## PROBLEM DESCRIPTION
Within the records below, reproduce without change the lines from the line that has "-263,6 +269,18 @@" through the line that has "else UNITS - 1)", and only those.

## Dataset entries
══════

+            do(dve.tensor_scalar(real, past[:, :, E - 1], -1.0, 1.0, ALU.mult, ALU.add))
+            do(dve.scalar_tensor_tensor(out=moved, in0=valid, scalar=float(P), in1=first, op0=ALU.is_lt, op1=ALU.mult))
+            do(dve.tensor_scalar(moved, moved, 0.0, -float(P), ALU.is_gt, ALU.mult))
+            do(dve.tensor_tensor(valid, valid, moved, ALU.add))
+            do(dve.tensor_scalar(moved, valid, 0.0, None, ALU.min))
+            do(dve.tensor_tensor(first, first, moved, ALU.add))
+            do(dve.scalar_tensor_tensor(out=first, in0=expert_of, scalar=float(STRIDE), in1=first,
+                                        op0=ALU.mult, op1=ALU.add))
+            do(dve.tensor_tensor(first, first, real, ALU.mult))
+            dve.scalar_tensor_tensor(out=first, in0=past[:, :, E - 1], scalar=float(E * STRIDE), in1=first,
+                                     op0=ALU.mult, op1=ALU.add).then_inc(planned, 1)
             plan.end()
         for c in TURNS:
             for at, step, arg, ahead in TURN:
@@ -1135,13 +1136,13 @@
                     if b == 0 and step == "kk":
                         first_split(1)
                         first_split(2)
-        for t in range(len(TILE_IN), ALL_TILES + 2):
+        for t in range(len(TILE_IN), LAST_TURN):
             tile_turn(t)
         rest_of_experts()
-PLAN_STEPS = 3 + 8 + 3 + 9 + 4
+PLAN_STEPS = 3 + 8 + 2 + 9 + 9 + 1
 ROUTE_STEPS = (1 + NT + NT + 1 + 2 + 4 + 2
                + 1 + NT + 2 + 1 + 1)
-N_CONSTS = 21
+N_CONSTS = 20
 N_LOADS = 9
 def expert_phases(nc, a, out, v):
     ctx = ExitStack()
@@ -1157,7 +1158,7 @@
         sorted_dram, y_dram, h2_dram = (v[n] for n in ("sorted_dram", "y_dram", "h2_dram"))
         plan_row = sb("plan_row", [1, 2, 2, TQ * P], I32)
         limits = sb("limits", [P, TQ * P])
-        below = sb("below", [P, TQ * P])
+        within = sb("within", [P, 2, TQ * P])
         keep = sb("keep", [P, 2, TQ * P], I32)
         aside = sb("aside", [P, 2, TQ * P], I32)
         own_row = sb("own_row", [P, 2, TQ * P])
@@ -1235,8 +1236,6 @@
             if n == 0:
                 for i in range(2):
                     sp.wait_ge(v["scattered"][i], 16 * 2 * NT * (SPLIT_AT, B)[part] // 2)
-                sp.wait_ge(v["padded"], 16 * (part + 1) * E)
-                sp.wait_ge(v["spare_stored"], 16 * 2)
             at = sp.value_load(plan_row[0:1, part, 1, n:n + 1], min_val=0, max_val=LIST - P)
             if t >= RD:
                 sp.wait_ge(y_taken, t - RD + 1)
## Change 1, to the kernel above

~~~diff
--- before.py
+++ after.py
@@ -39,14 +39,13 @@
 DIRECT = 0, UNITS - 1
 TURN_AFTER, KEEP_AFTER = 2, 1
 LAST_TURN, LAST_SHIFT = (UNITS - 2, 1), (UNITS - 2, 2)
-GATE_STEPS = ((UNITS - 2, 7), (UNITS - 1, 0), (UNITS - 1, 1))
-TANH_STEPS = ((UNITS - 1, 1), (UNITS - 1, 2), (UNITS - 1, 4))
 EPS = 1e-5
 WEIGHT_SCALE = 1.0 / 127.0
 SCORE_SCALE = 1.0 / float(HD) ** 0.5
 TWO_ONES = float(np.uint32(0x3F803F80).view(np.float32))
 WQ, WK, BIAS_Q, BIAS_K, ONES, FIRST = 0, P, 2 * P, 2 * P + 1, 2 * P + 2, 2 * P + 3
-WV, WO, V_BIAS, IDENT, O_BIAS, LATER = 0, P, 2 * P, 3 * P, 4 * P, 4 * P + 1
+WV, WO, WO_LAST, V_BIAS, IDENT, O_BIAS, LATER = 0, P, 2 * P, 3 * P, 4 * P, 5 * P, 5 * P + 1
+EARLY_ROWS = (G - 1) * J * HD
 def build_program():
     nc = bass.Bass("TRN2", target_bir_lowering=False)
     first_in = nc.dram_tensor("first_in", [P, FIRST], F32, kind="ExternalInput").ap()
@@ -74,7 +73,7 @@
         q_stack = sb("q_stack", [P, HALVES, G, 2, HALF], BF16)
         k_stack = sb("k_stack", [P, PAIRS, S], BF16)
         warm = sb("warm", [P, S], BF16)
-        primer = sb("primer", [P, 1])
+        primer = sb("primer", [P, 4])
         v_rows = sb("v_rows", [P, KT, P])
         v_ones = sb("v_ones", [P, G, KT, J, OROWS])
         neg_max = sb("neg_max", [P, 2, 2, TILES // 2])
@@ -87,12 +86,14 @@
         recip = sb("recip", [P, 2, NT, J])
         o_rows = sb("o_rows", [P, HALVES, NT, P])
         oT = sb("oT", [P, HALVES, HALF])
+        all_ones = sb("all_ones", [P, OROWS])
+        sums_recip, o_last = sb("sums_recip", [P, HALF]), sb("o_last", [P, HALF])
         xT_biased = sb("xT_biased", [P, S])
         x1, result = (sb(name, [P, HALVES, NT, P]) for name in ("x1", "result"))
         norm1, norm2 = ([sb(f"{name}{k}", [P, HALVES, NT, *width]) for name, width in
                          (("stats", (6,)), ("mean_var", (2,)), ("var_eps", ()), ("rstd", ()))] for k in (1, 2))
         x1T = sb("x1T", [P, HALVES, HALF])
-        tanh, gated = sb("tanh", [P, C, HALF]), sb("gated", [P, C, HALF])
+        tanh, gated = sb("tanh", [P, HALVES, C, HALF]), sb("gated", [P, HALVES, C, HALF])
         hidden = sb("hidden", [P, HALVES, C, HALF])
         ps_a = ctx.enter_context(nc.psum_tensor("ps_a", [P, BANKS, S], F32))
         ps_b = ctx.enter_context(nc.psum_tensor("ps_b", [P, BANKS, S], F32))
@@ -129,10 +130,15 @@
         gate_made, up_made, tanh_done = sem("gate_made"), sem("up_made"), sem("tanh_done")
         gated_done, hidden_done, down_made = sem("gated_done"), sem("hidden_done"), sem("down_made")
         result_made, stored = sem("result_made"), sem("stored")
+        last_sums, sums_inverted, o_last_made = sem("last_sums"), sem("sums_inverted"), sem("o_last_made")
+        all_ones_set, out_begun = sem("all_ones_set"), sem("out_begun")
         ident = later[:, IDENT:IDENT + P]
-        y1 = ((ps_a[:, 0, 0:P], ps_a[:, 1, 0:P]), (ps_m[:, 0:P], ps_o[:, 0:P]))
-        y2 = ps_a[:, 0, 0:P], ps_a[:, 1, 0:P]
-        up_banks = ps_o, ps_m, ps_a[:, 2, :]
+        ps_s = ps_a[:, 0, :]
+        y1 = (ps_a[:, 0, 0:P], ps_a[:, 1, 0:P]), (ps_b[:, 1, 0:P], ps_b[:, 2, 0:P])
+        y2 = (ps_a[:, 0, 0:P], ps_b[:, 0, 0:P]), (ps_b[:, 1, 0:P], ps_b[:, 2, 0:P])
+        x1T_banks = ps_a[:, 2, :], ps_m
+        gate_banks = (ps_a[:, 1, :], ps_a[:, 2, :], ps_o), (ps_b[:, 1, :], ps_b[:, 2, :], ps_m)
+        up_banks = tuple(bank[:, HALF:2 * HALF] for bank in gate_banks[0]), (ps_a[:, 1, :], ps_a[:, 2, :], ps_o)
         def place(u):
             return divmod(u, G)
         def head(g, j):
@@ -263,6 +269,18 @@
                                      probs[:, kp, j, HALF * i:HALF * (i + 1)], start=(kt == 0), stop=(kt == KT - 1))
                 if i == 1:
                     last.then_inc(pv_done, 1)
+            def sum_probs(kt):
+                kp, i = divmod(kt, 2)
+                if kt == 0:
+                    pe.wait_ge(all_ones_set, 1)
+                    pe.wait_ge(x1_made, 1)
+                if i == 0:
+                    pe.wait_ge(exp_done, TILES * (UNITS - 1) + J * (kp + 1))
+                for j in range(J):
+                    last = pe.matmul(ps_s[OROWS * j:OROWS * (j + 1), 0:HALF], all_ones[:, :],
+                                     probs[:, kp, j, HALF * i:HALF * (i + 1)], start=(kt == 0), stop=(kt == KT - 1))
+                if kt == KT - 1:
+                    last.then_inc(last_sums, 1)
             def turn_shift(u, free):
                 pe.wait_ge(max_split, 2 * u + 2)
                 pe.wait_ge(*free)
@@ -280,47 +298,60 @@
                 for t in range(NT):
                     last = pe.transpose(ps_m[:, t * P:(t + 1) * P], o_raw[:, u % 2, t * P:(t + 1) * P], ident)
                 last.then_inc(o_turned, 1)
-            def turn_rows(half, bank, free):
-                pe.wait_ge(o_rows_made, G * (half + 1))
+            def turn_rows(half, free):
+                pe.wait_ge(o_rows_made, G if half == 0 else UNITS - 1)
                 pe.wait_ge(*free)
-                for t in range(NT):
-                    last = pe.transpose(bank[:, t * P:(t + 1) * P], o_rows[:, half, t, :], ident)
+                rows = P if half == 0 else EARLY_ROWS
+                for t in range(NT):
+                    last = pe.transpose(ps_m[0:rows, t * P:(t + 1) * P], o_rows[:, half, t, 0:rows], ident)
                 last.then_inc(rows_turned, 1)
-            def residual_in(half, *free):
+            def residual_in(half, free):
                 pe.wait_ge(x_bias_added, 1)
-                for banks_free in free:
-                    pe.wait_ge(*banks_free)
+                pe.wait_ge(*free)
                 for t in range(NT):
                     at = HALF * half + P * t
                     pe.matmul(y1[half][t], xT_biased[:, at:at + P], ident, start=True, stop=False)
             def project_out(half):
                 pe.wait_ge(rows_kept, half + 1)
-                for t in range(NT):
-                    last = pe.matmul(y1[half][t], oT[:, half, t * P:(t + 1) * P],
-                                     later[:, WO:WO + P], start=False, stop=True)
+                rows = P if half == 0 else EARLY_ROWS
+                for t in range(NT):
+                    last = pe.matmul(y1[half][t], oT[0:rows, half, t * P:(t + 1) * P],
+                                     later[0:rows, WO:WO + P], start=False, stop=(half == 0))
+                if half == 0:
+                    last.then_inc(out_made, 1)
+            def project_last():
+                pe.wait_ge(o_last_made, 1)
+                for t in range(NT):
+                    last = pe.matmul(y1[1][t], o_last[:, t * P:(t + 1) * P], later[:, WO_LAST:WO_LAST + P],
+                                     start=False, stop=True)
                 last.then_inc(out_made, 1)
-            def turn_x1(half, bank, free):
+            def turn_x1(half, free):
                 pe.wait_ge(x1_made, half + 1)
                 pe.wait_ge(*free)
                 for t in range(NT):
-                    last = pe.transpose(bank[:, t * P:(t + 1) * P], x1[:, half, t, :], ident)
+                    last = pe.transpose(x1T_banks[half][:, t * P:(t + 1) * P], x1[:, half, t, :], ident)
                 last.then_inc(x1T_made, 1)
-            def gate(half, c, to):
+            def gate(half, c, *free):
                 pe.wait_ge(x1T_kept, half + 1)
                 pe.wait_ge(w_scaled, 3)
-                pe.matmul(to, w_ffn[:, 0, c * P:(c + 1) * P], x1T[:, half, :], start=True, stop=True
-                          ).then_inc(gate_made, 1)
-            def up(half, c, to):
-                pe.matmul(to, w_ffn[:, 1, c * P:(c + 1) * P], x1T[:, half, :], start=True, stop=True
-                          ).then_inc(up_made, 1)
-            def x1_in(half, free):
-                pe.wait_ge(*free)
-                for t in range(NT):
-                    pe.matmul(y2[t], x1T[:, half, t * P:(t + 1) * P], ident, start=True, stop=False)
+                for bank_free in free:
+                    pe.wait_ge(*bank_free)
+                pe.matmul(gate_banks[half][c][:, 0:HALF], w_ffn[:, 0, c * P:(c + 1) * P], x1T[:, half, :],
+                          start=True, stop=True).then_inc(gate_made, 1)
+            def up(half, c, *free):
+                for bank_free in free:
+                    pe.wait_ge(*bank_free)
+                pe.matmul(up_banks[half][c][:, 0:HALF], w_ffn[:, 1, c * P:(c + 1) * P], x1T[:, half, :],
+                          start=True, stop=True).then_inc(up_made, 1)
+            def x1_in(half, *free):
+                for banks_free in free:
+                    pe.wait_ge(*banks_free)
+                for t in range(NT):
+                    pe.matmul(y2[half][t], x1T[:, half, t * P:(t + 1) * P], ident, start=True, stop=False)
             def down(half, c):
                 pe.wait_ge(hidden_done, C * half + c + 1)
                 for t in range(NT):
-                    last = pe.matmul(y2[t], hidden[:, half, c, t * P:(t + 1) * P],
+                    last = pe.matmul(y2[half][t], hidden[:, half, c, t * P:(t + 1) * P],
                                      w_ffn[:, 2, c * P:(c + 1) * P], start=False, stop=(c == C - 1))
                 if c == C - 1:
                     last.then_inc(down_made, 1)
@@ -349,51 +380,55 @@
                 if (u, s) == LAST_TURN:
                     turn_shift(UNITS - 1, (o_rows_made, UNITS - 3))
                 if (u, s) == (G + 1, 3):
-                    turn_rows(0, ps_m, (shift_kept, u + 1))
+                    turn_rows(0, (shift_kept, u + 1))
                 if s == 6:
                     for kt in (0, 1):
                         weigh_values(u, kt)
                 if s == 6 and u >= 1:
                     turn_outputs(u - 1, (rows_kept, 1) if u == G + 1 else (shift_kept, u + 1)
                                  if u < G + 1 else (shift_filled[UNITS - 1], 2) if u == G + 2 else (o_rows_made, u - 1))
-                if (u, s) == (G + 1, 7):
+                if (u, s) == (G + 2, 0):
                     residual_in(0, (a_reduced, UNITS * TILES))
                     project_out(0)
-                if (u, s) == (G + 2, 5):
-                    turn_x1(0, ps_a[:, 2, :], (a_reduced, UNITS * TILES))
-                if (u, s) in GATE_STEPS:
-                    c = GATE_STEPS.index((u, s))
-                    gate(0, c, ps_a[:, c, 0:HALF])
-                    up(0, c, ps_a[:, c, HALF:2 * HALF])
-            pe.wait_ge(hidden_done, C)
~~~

══════

## ANSWER
@@ -263,6 +269,18 @@
                                      probs[:, kp, j, HALF * i:HALF * (i + 1)], start=(kt == 0), stop=(kt == KT - 1))
                 if i == 1:
                     last.then_inc(pv_done, 1)
+            def sum_probs(kt):
+                kp, i = divmod(kt, 2)
+                if kt == 0:
+                    pe.wait_ge(all_ones_set, 1)
+                    pe.wait_ge(x1_made, 1)
+                if i == 0:
+                    pe.wait_ge(exp_done, TILES * (UNITS - 1) + J * (kp + 1))
+                for j in range(J):
+                    last = pe.matmul(ps_s[OROWS * j:OROWS * (j + 1), 0:HALF], all_ones[:, :],
+                                     probs[:, kp, j, HALF * i:HALF * (i + 1)], start=(kt == 0), stop=(kt == KT - 1))
+                if kt == KT - 1:
+                    last.then_inc(last_sums, 1)
             def turn_shift(u, free):
                 pe.wait_ge(max_split, 2 * u + 2)
                 pe.wait_ge(*free)
@@ -280,47 +298,60 @@
                 for t in range(NT):
                     last = pe.transpose(ps_m[:, t * P:(t + 1) * P], o_raw[:, u % 2, t * P:(t + 1) * P], ident)
                 last.then_inc(o_turned, 1)
-            def turn_rows(half, bank, free):
-                pe.wait_ge(o_rows_made, G * (half + 1))
+            def turn_rows(half, free):
+                pe.wait_ge(o_rows_made, G if half == 0 else UNITS - 1)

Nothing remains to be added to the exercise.